Wednesday, August 24, 2016

Apologetic newspaper ad helped repeat drink-driver avoid prison sentence

A man's very public apology for drink-driving has helped to keep him out of prison. 55-year-old Bay Haika appeared in the Christchurch District Court in New Zealand on Tuesday for sentencing having admitted his fourth charge of driving under the influence. Judge John Strettell told him that jail was sometimes imposed for a fourth conviction at a high level.

Haika took out a classified ad in The Press newspaper earlier this year to apologise for his drink driving after being caught driving erratically in central Christchurch on December 18, 2015. He had 1013mcg of alcohol to a litre of breath - more than four times the legal limit. Defence counsel Kerry Cook urged the judge to consider the long gap of 19 years since Haika's last conviction, his genuine remorse and his attendance at a treatment programme. Haika had also taken the "extraordinary step" of publicly apologising by publishing a newspaper advertisement.

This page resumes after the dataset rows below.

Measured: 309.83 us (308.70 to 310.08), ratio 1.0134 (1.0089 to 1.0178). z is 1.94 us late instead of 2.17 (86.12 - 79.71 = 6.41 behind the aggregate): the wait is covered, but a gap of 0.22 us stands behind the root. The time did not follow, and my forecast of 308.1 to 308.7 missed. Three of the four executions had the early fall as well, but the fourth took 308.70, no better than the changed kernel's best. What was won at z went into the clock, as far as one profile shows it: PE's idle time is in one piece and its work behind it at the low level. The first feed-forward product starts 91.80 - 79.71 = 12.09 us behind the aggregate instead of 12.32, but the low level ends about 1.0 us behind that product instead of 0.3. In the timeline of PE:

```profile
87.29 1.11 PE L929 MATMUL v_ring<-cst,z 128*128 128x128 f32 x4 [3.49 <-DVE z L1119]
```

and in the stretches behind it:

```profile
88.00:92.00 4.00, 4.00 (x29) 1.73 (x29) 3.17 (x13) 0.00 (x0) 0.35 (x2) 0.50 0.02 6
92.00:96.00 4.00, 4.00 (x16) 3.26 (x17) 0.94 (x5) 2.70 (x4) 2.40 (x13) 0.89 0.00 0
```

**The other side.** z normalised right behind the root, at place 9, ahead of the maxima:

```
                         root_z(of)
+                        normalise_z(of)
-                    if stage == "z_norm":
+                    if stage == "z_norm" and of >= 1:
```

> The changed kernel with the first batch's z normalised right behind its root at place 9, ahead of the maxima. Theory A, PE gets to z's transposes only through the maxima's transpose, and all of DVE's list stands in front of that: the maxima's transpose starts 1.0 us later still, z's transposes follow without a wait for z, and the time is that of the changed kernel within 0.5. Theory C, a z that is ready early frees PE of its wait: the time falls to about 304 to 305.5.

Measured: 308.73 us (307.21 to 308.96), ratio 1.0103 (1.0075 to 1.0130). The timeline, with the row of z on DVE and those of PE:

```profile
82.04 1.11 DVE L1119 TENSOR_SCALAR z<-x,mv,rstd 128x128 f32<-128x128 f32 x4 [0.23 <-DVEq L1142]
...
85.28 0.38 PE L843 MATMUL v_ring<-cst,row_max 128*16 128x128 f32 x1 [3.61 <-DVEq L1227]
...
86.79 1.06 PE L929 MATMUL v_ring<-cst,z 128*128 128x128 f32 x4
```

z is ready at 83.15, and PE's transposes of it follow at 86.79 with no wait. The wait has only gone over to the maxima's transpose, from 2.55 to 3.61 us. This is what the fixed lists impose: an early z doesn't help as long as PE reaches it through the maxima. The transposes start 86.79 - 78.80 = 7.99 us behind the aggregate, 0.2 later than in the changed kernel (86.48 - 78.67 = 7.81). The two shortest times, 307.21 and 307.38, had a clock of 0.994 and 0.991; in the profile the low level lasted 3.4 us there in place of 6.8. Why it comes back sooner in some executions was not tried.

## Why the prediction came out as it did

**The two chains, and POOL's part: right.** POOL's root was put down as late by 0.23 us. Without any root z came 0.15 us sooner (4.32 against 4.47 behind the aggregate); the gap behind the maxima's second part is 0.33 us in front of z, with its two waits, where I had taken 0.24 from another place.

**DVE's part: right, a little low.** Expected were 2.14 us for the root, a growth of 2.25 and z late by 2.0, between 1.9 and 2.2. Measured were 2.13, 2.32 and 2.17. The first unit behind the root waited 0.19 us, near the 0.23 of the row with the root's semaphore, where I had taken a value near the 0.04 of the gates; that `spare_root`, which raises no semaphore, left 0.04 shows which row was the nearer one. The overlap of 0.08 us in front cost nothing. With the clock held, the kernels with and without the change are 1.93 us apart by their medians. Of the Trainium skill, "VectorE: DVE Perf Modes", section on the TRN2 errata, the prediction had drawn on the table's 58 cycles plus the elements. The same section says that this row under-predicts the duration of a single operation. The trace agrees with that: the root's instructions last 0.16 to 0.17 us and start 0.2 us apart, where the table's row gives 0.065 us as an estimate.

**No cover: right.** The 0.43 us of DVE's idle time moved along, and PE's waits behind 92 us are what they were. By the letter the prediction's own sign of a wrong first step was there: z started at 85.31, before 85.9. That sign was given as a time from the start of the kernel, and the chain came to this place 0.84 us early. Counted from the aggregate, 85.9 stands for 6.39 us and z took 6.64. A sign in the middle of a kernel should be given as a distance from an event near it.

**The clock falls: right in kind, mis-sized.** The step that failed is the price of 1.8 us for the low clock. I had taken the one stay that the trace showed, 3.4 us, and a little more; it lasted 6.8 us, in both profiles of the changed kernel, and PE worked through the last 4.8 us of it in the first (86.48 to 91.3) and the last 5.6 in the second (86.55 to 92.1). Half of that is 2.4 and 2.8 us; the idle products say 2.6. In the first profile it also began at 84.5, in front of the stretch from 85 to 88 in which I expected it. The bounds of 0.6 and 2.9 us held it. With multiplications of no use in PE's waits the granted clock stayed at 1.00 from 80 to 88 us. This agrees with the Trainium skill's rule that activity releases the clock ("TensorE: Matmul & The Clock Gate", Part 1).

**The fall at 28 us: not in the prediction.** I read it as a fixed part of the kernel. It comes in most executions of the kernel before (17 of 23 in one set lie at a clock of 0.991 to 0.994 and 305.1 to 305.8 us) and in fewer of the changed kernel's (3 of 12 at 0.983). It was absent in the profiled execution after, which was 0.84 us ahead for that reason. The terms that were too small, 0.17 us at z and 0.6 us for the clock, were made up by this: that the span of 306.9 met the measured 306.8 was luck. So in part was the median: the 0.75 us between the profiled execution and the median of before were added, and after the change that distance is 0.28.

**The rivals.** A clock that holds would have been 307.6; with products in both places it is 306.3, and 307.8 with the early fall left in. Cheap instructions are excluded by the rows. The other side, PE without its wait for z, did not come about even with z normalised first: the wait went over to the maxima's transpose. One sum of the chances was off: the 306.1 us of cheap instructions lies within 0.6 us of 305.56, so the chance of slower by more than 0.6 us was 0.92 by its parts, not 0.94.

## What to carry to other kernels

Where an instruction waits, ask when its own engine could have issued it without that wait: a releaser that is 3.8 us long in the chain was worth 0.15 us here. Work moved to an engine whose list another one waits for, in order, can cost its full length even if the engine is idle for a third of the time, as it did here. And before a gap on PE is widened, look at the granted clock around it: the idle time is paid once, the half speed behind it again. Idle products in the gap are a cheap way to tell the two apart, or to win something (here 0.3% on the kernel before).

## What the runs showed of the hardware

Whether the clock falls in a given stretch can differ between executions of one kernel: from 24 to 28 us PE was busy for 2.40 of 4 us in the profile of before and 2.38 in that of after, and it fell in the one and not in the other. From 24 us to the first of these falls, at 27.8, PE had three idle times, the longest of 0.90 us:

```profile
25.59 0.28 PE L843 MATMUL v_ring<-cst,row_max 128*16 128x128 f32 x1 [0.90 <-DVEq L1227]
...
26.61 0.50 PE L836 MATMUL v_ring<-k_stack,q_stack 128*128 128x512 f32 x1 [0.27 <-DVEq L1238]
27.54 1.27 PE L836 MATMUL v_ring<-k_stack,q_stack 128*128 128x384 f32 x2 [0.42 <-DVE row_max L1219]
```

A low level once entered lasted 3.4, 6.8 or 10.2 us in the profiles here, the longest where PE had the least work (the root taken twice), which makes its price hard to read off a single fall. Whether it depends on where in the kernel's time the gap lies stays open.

Haika's remorse helped him avoid a jail sentence for his fourth drink-driving conviction. "Most people who come to the courts try to keep their offending as private as possible," Cook said. In February, Haika took out a public notice in The Press to say sorry for his actions: "I would like to apologise . . . to the wider communities out there for driving a vehicle under the influence of alcohol," it said. "It's just not worth it!! The harm you can cause to others and your own family/partners, to maim and/or worse cause death, whilst doing a stupid action! for an extra celebration drink or two [sic]."

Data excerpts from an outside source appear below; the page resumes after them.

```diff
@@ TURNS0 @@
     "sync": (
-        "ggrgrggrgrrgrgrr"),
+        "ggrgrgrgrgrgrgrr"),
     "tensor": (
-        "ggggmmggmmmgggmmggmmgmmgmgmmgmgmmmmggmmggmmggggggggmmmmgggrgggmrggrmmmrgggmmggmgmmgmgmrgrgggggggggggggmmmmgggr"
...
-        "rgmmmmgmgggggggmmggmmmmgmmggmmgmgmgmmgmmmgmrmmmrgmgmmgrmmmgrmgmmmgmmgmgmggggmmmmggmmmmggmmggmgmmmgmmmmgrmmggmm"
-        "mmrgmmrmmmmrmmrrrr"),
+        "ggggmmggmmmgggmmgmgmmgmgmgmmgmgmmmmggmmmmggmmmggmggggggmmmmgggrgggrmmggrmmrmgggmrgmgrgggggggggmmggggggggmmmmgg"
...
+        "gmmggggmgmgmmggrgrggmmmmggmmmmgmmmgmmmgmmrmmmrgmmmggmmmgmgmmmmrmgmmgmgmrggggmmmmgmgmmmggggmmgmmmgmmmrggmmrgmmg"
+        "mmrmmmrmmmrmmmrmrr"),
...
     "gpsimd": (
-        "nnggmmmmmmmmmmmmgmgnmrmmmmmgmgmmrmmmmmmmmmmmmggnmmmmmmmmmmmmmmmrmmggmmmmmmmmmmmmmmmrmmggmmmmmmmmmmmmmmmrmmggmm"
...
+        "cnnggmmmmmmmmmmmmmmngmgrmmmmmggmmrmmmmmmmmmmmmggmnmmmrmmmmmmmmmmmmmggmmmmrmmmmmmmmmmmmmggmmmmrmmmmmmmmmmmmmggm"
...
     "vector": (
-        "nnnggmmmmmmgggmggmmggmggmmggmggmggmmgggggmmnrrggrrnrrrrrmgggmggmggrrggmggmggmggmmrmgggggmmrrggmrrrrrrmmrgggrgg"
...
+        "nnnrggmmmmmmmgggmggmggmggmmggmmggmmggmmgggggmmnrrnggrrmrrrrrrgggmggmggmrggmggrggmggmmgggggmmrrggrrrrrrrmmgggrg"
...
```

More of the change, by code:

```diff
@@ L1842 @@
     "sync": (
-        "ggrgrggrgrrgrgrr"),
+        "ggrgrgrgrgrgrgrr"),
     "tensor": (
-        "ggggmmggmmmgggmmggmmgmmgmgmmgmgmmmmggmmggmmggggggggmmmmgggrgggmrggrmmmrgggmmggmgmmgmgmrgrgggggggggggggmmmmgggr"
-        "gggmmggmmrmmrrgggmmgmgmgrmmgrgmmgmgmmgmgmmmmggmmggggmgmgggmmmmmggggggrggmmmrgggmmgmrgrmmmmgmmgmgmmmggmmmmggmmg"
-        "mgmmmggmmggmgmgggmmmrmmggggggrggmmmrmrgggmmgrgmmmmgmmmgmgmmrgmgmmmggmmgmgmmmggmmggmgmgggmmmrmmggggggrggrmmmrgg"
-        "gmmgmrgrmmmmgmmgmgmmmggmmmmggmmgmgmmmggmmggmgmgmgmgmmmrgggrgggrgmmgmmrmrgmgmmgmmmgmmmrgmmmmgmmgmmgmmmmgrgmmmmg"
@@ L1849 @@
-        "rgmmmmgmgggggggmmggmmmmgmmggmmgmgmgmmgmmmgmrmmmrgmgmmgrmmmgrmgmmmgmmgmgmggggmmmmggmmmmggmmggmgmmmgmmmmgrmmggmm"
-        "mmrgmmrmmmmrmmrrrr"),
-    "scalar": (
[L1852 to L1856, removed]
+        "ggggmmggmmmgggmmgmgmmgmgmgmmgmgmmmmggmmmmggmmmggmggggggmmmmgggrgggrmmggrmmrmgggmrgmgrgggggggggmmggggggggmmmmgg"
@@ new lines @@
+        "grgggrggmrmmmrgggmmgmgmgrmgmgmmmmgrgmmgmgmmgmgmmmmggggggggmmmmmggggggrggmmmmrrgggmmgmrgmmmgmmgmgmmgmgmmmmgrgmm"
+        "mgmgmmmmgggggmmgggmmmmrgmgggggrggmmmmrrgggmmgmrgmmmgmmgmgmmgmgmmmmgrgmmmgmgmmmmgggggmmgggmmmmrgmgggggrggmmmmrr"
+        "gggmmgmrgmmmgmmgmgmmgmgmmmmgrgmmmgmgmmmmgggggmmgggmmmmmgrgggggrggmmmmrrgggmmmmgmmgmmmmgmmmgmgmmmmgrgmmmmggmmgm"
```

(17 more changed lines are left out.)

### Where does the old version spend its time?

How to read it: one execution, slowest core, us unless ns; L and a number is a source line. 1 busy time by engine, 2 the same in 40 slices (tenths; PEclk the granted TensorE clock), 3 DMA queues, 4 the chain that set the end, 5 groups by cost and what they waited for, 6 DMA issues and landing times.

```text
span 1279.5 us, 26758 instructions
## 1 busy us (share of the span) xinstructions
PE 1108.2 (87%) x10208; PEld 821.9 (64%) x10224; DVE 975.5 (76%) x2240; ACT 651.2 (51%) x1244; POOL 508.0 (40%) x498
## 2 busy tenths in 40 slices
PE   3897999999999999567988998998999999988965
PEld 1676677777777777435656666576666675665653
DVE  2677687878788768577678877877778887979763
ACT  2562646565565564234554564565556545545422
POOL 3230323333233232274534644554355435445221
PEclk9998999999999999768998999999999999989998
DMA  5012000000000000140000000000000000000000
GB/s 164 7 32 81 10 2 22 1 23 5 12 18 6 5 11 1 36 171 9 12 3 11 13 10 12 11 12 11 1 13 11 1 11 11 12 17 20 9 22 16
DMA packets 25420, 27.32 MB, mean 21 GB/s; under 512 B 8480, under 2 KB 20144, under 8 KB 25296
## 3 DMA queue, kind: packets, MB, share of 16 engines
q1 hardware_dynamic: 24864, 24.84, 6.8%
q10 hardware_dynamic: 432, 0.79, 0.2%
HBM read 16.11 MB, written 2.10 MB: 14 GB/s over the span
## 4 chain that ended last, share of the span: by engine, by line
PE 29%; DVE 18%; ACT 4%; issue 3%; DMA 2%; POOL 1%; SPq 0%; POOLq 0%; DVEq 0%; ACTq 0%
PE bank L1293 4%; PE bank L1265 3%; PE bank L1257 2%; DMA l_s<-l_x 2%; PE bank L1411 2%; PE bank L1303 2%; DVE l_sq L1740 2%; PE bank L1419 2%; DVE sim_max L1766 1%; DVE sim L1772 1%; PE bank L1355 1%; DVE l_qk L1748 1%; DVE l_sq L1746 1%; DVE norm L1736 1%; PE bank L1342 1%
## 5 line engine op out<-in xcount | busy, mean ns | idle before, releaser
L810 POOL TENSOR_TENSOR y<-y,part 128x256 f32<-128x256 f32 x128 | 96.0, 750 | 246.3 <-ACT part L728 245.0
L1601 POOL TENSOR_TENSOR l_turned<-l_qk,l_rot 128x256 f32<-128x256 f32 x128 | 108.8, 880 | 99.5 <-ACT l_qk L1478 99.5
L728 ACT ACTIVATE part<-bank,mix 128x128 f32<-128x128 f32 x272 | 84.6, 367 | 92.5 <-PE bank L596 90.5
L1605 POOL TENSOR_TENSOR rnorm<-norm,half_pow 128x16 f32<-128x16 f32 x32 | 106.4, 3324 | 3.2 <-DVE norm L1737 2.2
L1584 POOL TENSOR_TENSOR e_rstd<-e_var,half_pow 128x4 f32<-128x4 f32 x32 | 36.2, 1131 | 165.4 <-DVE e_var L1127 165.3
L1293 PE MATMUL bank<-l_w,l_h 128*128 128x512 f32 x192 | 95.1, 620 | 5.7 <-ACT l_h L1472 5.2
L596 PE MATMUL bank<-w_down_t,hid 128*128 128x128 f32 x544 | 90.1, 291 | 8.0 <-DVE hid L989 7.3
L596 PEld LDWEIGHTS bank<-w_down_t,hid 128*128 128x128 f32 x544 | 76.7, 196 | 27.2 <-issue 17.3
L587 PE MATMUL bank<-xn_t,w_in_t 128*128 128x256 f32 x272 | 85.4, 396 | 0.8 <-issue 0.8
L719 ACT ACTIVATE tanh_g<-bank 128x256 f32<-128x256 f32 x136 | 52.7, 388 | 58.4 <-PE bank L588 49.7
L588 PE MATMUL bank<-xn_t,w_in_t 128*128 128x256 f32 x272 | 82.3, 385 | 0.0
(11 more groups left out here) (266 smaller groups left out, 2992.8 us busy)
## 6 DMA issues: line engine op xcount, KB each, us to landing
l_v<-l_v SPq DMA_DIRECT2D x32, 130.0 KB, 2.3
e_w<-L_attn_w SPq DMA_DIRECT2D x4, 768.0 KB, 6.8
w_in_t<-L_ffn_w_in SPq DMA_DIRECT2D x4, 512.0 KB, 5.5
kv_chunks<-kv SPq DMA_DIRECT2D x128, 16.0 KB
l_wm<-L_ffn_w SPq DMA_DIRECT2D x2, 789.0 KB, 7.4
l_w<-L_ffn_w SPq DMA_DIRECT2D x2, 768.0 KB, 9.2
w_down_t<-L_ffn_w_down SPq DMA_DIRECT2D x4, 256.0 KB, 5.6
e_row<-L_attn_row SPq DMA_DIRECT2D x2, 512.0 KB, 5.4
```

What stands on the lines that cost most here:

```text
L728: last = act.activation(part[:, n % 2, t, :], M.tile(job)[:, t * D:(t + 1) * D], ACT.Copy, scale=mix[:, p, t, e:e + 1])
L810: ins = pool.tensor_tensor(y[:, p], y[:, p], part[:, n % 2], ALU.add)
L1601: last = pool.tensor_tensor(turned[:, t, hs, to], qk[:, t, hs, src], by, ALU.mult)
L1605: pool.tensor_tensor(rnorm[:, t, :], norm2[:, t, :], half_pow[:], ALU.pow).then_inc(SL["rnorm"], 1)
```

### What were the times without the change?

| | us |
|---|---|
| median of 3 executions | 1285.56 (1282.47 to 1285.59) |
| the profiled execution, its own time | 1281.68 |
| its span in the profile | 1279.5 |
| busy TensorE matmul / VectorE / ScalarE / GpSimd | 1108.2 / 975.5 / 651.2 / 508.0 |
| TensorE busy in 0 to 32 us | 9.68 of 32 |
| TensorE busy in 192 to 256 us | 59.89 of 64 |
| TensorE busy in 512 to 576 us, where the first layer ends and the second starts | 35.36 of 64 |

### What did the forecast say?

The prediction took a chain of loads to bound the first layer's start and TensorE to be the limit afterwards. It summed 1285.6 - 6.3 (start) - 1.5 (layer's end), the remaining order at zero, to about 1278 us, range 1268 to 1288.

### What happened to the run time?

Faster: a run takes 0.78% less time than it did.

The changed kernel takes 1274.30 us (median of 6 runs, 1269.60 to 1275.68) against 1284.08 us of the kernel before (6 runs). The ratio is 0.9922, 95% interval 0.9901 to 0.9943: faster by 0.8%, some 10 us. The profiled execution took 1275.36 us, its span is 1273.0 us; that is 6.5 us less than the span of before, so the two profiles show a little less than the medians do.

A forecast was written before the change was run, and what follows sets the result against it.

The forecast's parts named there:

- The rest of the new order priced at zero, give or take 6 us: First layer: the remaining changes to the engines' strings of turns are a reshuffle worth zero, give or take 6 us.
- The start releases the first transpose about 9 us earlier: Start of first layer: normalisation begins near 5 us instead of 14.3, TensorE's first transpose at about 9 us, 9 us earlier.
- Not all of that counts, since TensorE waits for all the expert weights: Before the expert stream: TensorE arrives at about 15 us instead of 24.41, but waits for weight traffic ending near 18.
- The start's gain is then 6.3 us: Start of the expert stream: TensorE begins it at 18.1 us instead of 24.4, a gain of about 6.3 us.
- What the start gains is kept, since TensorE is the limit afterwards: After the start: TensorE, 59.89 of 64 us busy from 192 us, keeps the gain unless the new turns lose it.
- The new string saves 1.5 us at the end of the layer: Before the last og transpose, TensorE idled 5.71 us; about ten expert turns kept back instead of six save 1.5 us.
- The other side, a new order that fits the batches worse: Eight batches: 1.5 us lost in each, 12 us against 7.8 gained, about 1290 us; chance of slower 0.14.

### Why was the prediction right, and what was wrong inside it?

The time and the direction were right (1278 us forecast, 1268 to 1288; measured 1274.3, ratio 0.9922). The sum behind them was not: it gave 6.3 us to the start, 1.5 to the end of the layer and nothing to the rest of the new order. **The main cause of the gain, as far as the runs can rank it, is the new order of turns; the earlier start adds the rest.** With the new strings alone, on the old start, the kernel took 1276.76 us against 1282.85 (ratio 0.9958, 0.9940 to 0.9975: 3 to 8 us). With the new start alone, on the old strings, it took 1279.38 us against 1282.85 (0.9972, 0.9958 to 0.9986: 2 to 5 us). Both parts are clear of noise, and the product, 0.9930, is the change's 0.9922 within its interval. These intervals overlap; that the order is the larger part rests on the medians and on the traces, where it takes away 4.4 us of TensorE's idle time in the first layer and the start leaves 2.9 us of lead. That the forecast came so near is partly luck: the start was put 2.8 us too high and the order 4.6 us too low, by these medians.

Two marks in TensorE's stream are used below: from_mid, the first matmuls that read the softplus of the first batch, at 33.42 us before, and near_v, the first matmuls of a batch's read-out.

Judge Strettell said to Haika: "You have taken steps to put yourself through a programme and have apologised generally to others through an advertisement in the paper. That is uncommon, I have to say. It does at least recognise a degree of remorse." But he said Haika had been driving with a high breath-alcohol level and it was clear from his erratic driving that he was a danger on the roads and could not properly control his vehicle. He also took into account the long gap since his last conviction. The judge imposed four months of community detention with a nightly curfew at Haika's Linwood address, 150 hours of community work, nine months of intensive supervision with a special condition that he take alcohol and drug intervention as required and disqualified him for driving for a year.